THE PROBLEM: From the records below, output exactly the lines running from the line containing "1054.35) | 20 | |" through the line containing "- An earlier", and no others.

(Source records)
****************

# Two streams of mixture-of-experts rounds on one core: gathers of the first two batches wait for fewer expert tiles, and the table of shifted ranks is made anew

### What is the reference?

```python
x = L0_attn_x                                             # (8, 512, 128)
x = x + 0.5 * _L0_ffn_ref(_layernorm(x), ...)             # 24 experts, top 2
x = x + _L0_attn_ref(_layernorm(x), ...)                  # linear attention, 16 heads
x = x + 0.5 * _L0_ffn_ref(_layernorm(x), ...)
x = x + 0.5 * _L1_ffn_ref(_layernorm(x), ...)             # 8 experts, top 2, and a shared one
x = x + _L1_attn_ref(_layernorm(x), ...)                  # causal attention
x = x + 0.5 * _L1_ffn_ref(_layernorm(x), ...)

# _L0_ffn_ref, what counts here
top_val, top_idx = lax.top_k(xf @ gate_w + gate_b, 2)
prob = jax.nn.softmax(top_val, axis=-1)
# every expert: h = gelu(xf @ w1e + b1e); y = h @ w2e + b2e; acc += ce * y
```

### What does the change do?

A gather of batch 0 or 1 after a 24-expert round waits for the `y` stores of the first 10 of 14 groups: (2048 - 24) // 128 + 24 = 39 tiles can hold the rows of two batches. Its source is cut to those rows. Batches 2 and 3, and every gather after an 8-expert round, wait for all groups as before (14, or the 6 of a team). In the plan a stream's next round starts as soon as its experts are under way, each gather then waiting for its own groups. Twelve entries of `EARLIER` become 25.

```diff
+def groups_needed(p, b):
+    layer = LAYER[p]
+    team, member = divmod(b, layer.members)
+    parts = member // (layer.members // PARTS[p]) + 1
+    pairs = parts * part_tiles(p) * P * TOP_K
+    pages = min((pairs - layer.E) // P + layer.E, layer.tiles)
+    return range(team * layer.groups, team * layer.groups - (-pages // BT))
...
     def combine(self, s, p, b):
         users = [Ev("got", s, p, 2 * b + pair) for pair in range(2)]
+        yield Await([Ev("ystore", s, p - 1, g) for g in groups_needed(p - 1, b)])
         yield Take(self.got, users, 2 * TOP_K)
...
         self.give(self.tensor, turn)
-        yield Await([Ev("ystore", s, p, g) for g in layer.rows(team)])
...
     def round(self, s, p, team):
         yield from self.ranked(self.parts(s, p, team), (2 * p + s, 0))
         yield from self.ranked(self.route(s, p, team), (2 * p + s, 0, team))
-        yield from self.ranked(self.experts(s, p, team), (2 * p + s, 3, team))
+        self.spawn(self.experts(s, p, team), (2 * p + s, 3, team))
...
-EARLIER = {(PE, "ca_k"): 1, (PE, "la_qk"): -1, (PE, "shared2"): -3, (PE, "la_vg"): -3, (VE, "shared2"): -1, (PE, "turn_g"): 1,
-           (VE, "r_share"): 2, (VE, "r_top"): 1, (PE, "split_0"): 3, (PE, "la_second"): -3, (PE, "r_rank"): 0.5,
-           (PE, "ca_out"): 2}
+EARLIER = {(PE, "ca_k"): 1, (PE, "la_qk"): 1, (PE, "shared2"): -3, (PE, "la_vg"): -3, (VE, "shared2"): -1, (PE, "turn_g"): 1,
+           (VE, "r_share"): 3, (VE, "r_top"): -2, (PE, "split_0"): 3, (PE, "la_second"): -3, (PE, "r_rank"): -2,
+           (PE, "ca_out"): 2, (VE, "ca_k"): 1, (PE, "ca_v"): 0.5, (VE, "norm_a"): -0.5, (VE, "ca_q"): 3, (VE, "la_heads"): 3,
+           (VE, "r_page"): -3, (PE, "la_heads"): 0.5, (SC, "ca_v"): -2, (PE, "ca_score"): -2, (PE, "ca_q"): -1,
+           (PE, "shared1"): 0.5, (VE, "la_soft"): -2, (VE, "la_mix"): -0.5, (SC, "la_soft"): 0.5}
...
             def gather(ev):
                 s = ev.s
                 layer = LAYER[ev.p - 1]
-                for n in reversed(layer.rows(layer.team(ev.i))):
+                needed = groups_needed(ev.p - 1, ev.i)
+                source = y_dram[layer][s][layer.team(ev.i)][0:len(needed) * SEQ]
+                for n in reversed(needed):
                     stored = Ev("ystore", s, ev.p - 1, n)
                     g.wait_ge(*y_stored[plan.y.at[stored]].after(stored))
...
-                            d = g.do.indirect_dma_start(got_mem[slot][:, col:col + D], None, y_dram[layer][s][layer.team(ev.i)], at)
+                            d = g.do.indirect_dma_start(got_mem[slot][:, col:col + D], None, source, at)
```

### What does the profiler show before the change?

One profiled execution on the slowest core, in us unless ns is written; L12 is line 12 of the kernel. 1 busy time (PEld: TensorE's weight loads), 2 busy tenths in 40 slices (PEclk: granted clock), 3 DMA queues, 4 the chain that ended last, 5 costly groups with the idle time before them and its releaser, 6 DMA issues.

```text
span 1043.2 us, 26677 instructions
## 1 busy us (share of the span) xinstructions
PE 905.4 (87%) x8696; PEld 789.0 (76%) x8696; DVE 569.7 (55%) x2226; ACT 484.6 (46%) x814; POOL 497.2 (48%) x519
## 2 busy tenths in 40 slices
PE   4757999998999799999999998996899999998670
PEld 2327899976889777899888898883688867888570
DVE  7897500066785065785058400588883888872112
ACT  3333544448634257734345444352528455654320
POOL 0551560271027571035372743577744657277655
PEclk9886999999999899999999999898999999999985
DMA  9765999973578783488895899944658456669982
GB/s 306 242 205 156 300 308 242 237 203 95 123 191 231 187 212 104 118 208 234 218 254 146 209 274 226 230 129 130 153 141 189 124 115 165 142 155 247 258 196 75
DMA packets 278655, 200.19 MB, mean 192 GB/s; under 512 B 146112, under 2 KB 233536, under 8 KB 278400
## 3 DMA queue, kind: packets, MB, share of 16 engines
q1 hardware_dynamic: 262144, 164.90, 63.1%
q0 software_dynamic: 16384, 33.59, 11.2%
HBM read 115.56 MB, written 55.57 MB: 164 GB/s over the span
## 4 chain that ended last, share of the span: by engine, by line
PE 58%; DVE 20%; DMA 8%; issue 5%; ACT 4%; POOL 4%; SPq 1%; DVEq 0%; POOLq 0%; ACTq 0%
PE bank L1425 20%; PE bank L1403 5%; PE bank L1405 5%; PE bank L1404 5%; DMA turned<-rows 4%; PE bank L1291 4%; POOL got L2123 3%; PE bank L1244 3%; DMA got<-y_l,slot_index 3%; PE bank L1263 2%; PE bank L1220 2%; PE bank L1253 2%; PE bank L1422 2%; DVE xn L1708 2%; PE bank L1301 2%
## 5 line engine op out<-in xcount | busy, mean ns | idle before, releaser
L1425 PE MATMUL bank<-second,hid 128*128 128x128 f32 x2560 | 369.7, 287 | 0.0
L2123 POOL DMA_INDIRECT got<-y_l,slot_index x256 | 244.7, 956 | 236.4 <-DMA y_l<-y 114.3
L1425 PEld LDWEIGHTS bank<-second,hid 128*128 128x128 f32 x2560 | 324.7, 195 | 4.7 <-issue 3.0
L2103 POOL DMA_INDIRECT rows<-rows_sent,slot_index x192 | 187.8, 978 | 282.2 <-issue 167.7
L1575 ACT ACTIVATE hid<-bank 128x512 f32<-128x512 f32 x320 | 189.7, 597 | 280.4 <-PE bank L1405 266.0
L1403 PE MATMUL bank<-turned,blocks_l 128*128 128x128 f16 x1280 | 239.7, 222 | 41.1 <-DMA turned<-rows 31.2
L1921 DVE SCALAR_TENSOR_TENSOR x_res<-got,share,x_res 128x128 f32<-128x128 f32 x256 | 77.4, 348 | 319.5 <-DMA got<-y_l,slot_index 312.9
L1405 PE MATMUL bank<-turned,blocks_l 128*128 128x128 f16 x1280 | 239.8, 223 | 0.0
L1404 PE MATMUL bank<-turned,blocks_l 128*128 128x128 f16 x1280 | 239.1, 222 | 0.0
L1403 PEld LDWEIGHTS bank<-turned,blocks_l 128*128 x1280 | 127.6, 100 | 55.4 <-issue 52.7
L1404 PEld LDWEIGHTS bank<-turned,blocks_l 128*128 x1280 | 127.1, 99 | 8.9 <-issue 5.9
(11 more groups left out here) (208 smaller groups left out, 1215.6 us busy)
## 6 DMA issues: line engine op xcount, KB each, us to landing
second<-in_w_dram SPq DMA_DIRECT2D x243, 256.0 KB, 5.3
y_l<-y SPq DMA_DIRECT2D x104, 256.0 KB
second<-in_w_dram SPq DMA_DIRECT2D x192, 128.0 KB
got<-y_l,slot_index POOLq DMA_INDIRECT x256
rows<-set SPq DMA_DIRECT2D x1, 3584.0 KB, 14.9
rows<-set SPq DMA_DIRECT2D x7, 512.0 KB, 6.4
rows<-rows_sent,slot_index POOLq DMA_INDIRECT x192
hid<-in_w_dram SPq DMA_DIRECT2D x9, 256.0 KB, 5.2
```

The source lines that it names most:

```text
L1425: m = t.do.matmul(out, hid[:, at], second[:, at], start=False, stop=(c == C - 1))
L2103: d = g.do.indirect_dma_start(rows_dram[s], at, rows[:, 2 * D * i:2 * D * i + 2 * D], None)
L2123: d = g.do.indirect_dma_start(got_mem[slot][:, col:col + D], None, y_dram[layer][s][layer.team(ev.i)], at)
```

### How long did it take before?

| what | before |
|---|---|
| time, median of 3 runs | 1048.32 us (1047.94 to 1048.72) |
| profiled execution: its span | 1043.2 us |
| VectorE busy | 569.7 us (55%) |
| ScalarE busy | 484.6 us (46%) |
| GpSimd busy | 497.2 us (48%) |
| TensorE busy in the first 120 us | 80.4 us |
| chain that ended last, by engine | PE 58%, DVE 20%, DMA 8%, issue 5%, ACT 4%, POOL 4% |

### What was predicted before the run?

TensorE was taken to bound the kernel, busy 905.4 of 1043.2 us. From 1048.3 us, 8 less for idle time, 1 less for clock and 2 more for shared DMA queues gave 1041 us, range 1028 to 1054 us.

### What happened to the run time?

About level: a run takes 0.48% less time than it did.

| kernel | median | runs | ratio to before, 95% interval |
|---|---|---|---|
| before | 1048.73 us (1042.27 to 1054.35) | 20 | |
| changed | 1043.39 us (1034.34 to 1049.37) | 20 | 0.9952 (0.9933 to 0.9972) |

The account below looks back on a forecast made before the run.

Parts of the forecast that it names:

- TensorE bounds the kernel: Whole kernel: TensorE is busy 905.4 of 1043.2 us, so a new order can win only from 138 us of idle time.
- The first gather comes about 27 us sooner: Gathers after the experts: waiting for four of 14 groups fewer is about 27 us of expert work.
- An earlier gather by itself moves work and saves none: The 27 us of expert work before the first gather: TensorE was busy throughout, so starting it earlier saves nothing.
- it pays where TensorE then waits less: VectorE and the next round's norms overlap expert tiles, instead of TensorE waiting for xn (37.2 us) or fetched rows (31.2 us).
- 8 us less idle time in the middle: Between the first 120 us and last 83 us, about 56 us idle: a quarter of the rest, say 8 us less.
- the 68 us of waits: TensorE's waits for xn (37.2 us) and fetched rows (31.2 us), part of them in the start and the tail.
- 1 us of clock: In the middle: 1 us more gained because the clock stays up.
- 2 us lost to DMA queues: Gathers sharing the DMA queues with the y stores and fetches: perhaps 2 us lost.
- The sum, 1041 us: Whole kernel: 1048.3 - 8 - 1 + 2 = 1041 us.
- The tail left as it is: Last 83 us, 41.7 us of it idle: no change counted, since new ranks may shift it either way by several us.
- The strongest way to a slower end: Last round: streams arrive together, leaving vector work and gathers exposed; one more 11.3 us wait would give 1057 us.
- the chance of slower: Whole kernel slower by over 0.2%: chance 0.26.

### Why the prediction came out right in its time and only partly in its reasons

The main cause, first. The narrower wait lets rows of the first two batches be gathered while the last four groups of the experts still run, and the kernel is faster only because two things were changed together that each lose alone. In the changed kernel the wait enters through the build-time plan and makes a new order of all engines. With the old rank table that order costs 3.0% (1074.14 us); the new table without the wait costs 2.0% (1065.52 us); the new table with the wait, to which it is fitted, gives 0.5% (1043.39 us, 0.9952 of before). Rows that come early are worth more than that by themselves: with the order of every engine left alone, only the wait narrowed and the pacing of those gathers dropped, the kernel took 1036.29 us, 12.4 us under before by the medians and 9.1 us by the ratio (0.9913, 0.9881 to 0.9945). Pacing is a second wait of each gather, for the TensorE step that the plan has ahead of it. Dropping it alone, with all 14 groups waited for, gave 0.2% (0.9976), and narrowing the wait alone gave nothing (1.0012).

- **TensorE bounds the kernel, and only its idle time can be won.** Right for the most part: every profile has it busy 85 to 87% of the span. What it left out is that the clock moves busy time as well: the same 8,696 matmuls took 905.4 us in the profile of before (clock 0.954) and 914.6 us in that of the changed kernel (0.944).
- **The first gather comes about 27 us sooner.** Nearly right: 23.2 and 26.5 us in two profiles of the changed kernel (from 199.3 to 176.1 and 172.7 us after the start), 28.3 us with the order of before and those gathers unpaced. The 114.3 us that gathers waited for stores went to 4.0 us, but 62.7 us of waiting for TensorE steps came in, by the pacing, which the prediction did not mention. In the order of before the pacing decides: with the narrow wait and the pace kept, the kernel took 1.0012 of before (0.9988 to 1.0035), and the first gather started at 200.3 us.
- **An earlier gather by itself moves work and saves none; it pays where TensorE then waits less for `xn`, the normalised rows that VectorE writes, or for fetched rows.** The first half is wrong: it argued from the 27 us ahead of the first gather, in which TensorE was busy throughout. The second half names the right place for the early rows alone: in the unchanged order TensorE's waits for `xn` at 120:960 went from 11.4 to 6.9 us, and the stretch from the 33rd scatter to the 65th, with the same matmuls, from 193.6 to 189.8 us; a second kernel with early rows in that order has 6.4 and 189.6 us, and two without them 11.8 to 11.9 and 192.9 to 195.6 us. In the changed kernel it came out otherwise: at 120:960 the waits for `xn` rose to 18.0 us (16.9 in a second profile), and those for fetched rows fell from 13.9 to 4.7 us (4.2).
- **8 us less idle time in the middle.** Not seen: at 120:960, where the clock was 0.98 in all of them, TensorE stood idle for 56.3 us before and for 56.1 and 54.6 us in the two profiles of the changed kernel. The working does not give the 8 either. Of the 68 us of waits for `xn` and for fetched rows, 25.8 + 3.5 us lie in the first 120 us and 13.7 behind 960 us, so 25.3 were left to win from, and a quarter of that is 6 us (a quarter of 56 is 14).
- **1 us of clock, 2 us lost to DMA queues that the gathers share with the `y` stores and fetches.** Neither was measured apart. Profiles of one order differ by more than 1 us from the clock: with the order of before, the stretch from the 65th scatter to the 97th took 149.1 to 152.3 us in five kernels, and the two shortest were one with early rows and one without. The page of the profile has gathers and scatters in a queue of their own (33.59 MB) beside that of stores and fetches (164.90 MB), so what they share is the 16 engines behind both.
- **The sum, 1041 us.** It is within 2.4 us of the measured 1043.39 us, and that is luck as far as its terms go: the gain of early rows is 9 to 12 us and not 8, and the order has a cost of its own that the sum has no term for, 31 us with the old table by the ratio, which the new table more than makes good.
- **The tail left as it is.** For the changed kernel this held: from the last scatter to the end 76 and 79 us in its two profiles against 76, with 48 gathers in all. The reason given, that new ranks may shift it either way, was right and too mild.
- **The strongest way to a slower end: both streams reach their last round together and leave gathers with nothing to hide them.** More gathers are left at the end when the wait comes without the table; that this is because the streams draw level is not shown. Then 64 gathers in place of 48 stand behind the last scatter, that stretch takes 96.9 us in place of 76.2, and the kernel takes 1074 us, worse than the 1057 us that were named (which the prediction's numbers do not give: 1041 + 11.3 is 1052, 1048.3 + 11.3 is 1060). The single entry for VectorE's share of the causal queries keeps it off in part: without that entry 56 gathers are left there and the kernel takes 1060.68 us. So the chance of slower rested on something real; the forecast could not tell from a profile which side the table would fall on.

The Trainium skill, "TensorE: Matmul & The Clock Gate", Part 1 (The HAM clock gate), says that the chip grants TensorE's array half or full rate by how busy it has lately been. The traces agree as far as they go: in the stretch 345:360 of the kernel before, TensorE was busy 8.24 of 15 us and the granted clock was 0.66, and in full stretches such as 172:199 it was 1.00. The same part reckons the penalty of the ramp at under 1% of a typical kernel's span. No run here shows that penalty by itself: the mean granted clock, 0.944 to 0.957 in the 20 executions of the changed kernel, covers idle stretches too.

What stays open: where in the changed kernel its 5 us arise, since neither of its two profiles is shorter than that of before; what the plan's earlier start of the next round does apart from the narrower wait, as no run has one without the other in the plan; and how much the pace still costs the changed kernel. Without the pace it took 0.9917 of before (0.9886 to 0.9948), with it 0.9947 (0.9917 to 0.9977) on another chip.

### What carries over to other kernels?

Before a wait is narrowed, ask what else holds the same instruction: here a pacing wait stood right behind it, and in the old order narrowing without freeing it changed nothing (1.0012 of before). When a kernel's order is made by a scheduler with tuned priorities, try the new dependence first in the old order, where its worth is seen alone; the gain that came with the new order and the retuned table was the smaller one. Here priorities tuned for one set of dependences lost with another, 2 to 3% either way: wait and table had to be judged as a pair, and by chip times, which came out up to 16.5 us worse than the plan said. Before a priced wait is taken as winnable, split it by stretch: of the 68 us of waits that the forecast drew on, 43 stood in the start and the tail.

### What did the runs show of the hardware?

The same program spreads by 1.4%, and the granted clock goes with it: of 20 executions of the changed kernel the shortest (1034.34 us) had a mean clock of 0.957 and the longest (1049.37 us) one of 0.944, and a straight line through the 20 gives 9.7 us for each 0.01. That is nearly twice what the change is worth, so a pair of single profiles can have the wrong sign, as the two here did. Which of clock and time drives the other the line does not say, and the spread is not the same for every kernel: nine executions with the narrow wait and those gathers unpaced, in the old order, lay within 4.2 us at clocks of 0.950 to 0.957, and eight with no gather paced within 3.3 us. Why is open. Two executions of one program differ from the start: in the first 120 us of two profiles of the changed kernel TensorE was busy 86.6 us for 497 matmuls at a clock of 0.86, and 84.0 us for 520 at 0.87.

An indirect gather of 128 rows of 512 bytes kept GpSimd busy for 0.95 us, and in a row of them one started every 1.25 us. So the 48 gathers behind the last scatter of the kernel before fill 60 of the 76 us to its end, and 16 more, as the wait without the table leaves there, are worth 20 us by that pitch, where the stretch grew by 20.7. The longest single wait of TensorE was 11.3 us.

****************

SOLUTION TO THIS TASK:
| before | 1048.73 us (1042.27 to 1054.35) | 20 | |
| changed | 1043.39 us (1034.34 to 1049.37) | 20 | 0.9952 (0.9933 to 0.9972) |

The account below looks back on a forecast made before the run.

Parts of the forecast that it names:

- TensorE bounds the kernel: Whole kernel: TensorE is busy 905.4 of 1043.2 us, so a new order can win only from 138 us of idle time.
- The first gather comes about 27 us sooner: Gathers after the experts: waiting for four of 14 groups fewer is about 27 us of expert work.
- An earlier gather by itself moves work and saves none: The 27 us of expert work before the first gather: TensorE was busy throughout, so starting it earlier saves nothing.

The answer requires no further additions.